Exactly as written, copy the lines of the data below from the first through the one containing "ACT = mybir.ActivationFunctionType".

DATA FOR ANALYSIS —
=-=-=

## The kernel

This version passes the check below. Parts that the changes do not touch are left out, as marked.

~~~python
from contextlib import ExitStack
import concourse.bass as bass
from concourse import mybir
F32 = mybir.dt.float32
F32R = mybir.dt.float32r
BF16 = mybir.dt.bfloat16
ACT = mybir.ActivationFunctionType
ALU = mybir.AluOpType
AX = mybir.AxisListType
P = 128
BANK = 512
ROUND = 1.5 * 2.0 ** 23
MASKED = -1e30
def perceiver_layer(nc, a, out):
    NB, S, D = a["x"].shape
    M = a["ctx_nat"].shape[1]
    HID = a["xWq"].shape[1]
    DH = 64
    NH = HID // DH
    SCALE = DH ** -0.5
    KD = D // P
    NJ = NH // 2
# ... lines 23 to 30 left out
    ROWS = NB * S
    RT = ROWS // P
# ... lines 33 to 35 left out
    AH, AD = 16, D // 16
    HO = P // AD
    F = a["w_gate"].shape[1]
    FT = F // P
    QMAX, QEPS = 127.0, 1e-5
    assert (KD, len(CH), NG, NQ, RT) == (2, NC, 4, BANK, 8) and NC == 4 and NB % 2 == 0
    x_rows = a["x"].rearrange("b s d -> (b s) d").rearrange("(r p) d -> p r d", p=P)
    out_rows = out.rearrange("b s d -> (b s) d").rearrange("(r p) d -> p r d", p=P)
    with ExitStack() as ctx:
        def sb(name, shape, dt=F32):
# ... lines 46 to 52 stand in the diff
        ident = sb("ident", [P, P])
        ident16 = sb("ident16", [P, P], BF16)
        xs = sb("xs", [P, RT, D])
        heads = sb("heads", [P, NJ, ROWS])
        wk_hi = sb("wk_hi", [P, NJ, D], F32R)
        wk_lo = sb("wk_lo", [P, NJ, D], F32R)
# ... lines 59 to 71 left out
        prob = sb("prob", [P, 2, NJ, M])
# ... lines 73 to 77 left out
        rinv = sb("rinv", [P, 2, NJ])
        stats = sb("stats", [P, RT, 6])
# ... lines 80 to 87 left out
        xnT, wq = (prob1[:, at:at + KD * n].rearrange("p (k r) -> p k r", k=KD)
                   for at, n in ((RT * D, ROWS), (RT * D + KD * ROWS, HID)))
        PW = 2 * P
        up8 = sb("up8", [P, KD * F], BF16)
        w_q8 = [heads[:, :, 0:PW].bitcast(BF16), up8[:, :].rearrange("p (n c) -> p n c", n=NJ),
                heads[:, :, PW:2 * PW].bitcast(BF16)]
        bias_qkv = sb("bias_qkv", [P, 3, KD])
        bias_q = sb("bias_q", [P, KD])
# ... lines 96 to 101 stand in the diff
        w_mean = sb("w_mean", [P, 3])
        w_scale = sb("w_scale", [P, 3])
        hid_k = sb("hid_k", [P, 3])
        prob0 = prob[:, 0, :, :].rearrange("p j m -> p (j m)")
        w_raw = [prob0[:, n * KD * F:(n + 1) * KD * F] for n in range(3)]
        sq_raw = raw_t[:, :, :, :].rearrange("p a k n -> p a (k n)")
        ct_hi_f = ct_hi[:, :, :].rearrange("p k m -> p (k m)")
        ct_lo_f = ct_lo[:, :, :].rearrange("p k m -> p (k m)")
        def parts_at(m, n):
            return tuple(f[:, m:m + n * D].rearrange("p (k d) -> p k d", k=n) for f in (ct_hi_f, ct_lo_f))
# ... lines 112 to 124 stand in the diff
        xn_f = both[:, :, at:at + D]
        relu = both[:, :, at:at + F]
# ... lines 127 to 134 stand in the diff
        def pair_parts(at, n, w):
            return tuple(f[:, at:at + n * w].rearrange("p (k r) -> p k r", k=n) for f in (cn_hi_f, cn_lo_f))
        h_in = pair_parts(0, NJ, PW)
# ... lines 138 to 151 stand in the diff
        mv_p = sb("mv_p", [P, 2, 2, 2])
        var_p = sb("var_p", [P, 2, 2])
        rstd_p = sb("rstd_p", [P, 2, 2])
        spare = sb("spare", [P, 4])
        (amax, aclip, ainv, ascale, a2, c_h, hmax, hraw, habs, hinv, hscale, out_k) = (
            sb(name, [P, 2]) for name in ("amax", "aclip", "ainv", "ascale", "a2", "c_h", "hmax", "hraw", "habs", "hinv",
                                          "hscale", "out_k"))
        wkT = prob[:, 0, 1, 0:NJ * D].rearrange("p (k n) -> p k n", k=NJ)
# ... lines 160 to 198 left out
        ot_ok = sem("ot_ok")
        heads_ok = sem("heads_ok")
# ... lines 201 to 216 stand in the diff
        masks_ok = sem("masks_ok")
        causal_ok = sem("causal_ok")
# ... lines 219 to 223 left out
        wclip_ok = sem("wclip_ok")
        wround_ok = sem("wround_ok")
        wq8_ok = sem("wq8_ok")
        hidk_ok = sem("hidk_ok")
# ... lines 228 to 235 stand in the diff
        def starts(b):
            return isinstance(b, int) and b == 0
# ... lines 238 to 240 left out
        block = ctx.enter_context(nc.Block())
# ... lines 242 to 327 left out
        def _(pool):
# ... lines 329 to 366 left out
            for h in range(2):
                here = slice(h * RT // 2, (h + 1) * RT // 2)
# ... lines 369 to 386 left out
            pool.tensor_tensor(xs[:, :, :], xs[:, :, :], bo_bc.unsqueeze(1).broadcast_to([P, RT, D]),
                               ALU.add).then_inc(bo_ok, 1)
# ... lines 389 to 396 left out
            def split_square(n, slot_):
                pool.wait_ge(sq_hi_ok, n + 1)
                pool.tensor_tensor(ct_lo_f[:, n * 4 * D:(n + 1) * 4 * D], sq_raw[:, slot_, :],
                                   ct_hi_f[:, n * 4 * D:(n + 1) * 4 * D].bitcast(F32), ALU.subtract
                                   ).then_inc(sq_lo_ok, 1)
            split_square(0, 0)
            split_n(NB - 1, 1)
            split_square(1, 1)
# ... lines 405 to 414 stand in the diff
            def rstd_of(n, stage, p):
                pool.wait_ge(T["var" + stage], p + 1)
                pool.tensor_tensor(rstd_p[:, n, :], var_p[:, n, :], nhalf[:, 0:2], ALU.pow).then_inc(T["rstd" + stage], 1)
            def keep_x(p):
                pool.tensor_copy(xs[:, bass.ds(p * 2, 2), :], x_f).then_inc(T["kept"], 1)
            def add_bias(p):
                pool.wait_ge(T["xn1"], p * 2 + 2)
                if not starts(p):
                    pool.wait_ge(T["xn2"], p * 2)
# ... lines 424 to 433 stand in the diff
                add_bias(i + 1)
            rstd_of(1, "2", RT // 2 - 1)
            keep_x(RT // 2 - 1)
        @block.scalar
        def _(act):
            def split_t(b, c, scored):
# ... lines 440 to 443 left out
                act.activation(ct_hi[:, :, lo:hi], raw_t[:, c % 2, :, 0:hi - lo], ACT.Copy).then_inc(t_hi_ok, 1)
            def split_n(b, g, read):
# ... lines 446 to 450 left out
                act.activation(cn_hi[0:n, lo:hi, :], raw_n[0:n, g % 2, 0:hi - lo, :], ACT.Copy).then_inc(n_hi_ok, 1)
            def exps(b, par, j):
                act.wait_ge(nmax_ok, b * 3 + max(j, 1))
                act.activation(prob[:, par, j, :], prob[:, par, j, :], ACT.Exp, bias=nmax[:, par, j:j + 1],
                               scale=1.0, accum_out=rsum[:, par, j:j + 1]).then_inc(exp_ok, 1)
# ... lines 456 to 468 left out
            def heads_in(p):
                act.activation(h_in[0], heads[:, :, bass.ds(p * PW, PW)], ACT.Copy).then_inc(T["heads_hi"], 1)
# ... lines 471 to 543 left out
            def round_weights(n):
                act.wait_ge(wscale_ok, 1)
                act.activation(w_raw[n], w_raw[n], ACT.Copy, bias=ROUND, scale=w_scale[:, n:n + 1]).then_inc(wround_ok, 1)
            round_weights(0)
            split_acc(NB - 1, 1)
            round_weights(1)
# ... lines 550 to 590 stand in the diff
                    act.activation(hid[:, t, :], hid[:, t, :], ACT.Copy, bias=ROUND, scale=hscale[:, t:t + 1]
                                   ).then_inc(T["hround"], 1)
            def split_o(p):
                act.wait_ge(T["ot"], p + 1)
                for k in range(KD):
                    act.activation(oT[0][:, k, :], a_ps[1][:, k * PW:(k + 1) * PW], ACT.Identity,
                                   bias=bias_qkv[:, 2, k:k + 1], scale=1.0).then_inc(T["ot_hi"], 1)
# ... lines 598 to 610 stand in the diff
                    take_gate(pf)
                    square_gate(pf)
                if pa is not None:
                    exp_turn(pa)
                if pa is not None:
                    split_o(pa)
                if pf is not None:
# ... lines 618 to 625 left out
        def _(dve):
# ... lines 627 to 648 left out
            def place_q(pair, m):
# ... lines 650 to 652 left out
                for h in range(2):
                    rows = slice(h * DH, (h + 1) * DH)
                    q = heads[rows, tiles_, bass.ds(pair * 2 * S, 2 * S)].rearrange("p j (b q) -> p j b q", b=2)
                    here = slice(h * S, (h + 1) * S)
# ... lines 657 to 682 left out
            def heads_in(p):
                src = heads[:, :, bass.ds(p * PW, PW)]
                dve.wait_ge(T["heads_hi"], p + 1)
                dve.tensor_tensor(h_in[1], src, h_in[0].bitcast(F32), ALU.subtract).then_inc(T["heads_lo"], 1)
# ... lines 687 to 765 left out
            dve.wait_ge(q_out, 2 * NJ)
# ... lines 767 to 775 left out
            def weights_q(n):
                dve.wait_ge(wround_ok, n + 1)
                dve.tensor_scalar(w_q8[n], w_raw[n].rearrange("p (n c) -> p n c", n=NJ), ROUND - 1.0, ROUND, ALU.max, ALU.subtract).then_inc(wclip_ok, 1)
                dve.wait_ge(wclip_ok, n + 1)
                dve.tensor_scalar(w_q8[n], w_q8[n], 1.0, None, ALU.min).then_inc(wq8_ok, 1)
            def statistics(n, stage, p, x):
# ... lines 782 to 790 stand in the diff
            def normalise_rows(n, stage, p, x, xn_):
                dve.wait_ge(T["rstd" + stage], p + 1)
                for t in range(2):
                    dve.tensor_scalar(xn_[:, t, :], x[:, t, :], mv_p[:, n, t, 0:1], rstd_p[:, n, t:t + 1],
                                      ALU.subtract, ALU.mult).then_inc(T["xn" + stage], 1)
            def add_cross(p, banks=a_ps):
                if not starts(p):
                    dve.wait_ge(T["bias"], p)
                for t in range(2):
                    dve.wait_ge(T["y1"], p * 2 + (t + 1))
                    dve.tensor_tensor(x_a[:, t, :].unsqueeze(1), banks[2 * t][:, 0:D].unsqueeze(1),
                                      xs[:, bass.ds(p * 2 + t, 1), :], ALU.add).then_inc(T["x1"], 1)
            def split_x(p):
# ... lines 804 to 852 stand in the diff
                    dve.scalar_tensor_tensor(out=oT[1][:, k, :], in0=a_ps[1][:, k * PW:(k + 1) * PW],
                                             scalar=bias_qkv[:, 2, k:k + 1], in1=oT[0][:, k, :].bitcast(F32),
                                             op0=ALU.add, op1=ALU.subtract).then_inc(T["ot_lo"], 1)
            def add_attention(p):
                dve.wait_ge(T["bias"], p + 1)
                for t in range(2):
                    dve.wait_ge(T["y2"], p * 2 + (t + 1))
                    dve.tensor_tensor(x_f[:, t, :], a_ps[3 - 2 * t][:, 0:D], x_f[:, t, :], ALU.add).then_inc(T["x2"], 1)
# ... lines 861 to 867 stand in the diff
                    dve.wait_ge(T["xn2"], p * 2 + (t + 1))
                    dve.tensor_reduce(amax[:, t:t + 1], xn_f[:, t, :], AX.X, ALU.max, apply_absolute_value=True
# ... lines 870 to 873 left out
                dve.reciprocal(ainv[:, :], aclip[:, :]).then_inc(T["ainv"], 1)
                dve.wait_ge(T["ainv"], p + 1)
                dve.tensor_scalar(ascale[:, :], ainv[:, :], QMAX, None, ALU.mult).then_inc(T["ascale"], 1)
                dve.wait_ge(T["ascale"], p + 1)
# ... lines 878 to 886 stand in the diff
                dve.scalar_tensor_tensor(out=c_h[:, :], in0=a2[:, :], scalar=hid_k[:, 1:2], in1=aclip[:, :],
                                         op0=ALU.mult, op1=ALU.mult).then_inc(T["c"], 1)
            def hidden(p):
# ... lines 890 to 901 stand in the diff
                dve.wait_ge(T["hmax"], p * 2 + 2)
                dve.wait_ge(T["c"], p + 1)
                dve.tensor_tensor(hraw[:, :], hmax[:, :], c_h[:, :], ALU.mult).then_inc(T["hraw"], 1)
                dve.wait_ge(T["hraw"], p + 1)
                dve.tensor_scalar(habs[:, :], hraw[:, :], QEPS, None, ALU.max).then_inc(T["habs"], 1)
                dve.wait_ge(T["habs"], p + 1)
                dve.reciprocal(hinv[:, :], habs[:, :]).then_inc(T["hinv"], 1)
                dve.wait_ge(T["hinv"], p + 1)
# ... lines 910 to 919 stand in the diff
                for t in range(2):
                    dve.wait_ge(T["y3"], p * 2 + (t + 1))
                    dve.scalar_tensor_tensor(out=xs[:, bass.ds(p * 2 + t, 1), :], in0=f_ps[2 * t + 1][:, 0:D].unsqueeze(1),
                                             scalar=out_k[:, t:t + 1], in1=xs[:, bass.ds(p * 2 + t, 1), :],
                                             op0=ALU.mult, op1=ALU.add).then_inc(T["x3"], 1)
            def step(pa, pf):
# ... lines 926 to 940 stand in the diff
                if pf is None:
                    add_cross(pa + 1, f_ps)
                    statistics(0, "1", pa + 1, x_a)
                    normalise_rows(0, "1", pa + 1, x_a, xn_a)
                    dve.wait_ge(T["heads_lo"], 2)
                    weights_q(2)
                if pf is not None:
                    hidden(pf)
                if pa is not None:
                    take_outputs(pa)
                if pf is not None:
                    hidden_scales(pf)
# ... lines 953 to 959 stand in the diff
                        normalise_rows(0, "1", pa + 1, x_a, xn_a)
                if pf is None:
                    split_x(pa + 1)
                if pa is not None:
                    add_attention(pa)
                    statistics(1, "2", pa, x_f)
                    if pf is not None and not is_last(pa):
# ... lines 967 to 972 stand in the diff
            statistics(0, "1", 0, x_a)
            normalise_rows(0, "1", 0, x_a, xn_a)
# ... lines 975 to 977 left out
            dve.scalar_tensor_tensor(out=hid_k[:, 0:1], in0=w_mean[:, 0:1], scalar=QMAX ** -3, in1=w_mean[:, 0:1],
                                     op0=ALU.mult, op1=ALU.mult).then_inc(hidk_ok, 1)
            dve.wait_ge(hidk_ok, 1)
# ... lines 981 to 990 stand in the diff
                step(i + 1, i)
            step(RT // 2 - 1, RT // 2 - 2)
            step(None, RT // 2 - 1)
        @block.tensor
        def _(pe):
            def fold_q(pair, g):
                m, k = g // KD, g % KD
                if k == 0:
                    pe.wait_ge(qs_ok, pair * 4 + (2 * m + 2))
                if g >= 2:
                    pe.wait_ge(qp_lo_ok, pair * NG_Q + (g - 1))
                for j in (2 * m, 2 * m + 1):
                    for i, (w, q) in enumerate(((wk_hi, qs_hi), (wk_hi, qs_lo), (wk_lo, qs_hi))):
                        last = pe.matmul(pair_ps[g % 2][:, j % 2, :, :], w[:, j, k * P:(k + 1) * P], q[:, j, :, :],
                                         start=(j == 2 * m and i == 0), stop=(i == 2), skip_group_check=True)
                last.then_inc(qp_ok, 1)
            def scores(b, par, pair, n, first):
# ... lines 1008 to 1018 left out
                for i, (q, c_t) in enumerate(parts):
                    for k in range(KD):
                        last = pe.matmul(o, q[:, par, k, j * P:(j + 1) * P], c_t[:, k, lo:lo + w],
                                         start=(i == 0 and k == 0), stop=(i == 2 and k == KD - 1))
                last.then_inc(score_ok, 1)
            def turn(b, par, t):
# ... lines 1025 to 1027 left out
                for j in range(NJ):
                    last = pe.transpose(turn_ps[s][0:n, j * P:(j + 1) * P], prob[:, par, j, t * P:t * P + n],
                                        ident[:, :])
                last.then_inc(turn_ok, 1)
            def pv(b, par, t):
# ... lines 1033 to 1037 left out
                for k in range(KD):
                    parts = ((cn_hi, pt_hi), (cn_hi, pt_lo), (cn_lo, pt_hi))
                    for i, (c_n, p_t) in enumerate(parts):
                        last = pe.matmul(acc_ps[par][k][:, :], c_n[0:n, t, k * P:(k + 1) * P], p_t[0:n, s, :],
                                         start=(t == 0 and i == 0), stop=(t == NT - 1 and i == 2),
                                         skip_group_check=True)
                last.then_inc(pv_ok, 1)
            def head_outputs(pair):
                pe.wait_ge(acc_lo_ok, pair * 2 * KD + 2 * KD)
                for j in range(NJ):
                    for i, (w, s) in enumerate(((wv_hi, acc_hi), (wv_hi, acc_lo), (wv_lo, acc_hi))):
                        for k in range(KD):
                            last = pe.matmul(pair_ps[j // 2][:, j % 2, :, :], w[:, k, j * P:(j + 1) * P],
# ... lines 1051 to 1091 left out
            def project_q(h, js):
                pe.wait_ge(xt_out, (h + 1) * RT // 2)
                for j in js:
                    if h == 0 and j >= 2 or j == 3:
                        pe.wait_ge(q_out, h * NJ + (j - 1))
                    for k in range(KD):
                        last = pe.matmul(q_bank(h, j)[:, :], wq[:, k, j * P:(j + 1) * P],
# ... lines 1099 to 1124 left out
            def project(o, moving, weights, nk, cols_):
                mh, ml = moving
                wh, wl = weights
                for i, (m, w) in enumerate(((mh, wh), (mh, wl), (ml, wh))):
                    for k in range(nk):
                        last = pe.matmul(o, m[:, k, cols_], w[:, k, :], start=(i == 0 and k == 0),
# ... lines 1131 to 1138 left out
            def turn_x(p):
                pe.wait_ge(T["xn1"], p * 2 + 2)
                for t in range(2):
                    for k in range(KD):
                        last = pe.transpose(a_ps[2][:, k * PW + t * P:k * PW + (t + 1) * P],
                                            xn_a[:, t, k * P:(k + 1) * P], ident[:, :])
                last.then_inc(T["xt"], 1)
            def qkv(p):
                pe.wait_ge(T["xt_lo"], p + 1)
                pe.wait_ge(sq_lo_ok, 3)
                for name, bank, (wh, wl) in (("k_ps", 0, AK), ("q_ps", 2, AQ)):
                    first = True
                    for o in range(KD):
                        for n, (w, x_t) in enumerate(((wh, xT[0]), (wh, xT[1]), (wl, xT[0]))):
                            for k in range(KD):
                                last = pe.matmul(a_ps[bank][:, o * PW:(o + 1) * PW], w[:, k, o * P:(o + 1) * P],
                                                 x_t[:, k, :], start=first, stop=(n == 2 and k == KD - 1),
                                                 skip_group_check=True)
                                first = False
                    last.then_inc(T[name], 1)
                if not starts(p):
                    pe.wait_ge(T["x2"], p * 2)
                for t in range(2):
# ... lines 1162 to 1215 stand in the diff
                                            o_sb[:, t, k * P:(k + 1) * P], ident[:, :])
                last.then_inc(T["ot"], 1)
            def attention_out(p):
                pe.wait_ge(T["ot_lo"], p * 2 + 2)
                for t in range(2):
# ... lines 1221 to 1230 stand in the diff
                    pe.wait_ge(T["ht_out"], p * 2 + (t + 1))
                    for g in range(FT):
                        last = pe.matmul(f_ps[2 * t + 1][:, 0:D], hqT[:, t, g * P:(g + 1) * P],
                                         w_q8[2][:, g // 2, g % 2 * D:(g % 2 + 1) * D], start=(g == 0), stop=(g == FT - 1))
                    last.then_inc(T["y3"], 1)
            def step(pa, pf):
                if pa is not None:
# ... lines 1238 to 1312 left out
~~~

=-=-=

WRITTEN SOLUTION —
## The kernel

This version passes the check below. Parts that the changes do not touch are left out, as marked.

~~~python
from contextlib import ExitStack
import concourse.bass as bass
from concourse import mybir
F32 = mybir.dt.float32
F32R = mybir.dt.float32r
BF16 = mybir.dt.bfloat16
ACT = mybir.ActivationFunctionType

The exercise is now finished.